Improper Cold Holding of Chicken Salad Sandwiches
Penalty
Summary
Surveyors identified a deficiency related to improper cold holding of chicken salad sandwiches prepared and served by the facility’s dietary department. During a kitchen observation with the Dietary District Manager (DDM), a steam table pan containing approximately 20 chicken salad sandwiches was seen on the counter at the left end of the steam table, with sandwiches stacked on top of one another. At that time, the sandwiches were being used on the tray line for room trays. A review of the lunch meal temperature log showed the chicken salad sandwiches had previously been documented within a safe temperature range. However, when the DDM checked the temperature of the chicken salad on a sandwich at 12:15 PM, it measured 54°F, which did not meet the facility’s policy requirement for cold food holding at less than 41°F. The DDM then obtained another tray of chicken salad sandwiches from the refrigerator and checked their temperature, which measured 57°F, also above the required cold holding temperature. The chicken salad recipe consisted of diced cooked chicken, mayonnaise, and pepper.
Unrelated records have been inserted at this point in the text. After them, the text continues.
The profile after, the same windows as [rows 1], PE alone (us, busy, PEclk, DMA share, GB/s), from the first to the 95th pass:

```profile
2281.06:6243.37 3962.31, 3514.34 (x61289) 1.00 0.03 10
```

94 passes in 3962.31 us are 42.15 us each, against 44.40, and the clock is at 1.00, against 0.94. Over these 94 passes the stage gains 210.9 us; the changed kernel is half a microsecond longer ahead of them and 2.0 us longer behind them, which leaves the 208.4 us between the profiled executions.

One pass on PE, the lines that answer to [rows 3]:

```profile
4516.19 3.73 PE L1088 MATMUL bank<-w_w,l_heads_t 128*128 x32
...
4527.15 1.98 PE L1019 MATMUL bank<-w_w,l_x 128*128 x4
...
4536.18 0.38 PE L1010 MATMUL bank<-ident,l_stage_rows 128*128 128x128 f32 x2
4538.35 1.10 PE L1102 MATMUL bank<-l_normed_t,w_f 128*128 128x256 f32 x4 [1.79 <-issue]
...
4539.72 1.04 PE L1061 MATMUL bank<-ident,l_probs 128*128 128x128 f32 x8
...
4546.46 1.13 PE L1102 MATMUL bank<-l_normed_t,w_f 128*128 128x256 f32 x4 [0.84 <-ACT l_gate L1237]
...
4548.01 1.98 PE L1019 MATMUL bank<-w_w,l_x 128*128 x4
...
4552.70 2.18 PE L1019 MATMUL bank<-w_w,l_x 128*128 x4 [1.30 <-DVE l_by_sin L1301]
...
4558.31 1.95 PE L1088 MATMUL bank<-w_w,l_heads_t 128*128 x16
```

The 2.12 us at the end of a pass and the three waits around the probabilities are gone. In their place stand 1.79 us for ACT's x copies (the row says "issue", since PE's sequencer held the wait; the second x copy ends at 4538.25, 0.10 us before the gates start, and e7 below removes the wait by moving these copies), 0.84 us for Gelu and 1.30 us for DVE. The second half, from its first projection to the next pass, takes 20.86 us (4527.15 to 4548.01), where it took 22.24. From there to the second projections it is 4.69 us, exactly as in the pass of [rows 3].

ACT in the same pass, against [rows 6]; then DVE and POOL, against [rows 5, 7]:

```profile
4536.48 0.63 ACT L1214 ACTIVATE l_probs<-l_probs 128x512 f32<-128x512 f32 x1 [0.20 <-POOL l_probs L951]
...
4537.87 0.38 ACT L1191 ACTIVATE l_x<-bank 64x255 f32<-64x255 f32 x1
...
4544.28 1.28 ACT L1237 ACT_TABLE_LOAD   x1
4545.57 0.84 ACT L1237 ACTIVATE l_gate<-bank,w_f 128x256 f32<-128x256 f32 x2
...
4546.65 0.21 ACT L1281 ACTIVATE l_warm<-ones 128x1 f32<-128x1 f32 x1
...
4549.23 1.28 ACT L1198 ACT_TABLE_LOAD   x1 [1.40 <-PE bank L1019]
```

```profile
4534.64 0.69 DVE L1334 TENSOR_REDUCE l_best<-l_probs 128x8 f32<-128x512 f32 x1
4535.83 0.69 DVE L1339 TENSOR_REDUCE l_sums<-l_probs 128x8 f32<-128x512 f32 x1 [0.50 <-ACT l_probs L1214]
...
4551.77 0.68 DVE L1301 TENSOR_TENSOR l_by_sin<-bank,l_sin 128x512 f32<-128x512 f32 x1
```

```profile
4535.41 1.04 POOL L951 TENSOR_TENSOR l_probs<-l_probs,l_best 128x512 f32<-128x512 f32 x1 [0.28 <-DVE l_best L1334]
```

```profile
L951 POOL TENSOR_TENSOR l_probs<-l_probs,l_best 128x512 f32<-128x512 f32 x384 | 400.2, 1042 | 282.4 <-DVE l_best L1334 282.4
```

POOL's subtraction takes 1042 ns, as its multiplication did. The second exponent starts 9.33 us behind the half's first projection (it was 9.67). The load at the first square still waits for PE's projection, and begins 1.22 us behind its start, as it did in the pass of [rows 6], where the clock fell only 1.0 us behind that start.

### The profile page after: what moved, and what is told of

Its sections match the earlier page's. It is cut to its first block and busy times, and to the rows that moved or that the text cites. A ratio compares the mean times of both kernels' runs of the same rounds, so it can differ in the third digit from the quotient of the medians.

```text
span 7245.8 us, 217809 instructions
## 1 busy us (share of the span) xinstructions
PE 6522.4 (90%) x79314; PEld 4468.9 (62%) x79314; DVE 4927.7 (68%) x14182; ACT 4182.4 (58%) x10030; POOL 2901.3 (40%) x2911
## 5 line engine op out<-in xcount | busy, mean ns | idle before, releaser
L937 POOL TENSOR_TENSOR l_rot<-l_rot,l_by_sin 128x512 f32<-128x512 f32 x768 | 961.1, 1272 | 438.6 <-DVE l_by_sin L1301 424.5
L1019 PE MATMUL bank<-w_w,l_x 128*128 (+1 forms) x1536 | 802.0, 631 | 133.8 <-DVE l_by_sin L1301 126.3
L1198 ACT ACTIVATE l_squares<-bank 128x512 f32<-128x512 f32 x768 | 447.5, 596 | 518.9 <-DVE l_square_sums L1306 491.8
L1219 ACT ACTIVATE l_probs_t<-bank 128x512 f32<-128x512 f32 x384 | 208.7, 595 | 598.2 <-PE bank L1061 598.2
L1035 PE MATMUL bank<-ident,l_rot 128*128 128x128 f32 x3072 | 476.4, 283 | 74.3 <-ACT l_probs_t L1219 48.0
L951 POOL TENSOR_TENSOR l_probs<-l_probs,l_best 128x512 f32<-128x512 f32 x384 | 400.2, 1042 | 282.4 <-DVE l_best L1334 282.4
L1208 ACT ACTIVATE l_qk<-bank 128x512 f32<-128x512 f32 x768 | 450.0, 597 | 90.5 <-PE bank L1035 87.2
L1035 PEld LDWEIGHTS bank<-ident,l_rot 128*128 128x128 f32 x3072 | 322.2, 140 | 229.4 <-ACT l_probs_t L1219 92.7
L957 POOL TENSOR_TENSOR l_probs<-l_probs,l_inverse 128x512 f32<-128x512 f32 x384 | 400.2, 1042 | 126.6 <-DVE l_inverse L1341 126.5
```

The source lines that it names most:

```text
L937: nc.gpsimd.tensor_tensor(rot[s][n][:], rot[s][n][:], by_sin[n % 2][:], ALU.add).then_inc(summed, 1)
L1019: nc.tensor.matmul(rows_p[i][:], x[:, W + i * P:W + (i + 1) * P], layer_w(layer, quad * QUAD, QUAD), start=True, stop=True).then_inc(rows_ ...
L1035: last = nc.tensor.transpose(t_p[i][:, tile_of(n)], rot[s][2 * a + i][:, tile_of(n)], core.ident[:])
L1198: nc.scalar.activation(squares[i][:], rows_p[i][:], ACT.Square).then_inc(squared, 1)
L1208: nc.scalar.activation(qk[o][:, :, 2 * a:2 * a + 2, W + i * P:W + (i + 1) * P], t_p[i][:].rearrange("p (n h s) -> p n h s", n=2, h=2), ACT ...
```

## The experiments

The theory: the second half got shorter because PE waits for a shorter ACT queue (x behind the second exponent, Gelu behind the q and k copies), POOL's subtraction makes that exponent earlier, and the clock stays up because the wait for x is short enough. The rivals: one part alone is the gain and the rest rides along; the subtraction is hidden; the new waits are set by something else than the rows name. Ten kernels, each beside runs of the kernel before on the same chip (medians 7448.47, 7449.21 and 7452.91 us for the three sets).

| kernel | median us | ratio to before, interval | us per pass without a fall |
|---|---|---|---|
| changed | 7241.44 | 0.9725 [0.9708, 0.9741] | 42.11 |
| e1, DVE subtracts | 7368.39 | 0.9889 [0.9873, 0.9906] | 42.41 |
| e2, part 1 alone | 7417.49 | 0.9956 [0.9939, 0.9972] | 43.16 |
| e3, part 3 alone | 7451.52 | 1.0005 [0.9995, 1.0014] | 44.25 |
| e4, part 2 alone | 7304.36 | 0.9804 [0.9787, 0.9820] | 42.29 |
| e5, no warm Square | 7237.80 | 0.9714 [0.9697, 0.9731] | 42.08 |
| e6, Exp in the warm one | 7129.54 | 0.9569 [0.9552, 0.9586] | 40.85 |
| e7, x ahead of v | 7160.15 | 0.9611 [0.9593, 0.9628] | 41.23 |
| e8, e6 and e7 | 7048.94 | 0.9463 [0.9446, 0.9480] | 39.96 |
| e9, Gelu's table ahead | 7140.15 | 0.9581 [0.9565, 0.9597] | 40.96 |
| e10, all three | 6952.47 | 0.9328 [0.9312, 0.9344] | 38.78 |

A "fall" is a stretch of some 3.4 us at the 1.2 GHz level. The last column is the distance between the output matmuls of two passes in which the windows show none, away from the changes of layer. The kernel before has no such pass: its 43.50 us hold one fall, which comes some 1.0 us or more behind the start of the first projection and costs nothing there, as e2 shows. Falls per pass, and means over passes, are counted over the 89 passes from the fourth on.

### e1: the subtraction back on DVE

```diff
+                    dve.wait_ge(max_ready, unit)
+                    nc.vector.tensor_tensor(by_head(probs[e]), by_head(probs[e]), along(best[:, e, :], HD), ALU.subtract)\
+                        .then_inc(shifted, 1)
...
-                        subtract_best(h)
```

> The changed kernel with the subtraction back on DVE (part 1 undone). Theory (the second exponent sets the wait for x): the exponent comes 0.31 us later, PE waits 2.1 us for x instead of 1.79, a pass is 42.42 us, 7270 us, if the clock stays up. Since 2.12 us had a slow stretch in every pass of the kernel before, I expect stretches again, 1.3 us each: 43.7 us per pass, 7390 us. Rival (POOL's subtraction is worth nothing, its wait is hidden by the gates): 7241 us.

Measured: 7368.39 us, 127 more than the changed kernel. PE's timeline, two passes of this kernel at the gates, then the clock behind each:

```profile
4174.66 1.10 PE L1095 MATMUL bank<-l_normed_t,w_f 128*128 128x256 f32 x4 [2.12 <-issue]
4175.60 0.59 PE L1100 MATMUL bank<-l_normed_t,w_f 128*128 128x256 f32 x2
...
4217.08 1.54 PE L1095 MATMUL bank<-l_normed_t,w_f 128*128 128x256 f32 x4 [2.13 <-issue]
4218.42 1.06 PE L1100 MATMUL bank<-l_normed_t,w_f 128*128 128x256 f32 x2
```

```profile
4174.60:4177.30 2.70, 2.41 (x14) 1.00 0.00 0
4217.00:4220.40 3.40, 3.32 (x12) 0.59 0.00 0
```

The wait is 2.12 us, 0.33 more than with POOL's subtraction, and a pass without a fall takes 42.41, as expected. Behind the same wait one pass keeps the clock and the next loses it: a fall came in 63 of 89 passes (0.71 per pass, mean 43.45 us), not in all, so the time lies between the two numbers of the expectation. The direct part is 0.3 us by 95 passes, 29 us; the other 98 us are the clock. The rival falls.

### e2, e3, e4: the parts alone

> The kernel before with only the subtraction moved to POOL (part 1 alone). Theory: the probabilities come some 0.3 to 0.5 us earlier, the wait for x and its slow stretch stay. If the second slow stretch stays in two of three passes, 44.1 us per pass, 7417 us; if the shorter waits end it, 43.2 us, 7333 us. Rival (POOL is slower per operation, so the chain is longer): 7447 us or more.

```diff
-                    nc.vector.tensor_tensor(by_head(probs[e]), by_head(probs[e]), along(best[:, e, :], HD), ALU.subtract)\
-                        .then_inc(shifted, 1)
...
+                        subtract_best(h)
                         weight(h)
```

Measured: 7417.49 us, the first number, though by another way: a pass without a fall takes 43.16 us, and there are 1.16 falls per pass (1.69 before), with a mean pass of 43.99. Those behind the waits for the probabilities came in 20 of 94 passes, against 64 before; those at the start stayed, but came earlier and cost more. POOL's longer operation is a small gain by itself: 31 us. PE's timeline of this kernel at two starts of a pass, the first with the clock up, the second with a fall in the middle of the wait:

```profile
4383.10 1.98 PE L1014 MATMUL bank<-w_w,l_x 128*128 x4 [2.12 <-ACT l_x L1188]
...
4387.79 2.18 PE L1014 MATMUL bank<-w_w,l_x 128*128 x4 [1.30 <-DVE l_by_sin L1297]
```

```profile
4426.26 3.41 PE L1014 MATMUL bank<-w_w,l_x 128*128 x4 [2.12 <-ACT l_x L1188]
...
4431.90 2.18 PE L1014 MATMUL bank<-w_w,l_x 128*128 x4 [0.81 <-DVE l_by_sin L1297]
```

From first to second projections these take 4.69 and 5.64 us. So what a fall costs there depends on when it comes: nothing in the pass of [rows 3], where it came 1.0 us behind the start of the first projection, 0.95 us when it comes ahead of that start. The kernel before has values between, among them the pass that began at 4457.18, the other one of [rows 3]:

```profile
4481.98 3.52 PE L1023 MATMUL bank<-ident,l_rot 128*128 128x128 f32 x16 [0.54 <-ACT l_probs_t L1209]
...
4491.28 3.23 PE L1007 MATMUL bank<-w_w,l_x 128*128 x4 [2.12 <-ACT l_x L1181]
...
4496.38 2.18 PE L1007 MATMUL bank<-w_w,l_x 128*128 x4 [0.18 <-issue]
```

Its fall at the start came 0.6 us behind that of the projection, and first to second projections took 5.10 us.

During an interview, the Administrator stated that all food should be served at the right temperature to avoid any residents getting sick. The facility’s written policy titled “Food: Preparation,” revised 02/2025, specified that all foods will be held at appropriate temperatures, including less than 41°F for cold food holding. The deficient practice had the potential to affect 112 of 114 residents who could have been served these sandwiches.